### [ASSIGNMENT]
Entries follow. Give back exactly the lines starting at the one containing "1] I32 tile" and ending at the one containing "- A third matmul", and no other lines.

(Dataset excerpts)

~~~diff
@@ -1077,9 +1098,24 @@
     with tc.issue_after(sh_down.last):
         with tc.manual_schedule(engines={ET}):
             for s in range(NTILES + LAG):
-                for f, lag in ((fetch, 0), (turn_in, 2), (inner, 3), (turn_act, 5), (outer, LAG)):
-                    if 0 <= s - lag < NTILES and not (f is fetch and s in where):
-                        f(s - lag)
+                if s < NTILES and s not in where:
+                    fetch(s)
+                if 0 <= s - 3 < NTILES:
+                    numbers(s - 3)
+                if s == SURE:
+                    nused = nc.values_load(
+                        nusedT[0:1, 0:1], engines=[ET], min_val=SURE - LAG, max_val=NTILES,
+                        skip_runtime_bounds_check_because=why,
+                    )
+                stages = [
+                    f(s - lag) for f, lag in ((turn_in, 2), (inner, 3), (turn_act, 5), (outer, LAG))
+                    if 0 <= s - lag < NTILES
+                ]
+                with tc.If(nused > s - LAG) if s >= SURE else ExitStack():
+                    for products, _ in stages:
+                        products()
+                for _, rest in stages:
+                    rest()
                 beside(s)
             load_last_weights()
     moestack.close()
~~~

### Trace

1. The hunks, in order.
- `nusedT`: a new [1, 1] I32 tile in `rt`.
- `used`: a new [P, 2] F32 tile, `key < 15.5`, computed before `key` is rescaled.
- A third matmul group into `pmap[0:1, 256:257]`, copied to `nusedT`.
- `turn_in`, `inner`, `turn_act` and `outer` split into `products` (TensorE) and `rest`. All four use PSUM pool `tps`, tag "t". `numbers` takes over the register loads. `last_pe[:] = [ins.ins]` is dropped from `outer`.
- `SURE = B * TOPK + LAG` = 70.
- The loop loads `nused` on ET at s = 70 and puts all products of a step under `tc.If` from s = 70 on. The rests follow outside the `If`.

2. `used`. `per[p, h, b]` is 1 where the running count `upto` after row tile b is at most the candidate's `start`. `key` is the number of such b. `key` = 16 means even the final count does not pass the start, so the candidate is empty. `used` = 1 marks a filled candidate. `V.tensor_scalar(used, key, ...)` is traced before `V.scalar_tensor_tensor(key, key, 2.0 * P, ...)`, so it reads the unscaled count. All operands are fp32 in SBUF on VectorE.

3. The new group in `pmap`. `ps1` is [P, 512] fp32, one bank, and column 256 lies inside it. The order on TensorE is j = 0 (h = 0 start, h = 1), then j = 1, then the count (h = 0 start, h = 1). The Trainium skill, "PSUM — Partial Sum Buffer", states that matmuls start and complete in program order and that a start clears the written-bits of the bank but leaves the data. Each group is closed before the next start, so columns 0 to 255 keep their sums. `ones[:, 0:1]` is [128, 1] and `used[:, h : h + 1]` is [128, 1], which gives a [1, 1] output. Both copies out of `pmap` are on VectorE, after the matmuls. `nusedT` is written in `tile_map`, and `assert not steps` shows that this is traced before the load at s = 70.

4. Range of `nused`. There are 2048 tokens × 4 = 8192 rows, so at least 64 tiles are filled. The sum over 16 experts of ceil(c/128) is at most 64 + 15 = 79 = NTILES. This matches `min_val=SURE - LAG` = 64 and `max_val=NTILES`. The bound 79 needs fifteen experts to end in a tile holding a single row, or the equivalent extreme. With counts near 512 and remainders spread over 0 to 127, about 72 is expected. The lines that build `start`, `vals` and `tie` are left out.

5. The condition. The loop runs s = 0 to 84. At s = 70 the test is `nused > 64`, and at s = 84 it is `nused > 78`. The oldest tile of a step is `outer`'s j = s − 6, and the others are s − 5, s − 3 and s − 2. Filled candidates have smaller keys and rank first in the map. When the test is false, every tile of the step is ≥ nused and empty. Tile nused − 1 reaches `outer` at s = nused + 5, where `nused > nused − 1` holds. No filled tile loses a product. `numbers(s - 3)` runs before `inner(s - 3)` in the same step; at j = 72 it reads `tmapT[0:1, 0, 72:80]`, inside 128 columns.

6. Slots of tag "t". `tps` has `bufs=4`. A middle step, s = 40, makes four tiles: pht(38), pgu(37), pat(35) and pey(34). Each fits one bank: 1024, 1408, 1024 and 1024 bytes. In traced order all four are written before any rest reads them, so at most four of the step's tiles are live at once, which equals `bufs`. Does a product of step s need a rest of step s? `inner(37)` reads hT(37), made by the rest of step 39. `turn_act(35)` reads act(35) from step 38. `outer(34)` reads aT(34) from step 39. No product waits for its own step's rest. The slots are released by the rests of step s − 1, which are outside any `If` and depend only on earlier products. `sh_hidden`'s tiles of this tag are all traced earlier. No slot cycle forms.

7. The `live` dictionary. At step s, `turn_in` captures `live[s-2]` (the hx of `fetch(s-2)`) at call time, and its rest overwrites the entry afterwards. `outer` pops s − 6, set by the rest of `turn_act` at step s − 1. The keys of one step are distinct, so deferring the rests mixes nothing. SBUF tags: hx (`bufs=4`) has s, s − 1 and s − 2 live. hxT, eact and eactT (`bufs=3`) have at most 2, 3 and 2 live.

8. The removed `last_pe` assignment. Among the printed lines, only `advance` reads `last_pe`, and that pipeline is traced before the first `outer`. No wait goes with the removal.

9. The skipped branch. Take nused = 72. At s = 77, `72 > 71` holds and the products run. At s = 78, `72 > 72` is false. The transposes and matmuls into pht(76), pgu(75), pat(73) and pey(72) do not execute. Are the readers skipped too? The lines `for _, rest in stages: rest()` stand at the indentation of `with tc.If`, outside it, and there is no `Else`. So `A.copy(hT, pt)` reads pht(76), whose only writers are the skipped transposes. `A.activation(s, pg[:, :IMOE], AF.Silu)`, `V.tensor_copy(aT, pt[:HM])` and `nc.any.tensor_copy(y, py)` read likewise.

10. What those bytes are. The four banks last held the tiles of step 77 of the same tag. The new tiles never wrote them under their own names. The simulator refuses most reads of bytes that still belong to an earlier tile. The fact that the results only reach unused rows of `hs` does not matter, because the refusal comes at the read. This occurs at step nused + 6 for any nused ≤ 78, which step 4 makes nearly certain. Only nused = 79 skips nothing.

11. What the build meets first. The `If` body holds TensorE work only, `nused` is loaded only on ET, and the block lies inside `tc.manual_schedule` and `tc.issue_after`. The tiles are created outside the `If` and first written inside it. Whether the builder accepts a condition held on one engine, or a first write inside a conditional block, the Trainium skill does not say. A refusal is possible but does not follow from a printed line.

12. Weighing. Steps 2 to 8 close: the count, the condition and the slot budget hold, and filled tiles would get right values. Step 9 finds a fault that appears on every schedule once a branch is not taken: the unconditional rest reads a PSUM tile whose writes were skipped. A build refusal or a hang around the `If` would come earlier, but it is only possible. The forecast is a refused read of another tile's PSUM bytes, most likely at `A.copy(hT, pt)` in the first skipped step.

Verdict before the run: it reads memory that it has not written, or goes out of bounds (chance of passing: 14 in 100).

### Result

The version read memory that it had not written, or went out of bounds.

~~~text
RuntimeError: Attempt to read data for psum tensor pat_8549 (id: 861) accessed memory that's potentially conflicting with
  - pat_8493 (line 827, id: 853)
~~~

### [SOLUTION FOR THIS EXERCISE]
- `nusedT`: a new [1, 1] I32 tile in `rt`.
- `used`: a new [P, 2] F32 tile, `key < 15.5`, computed before `key` is rescaled.
- A third matmul group into `pmap[0:1, 256:257]`, copied to `nusedT`.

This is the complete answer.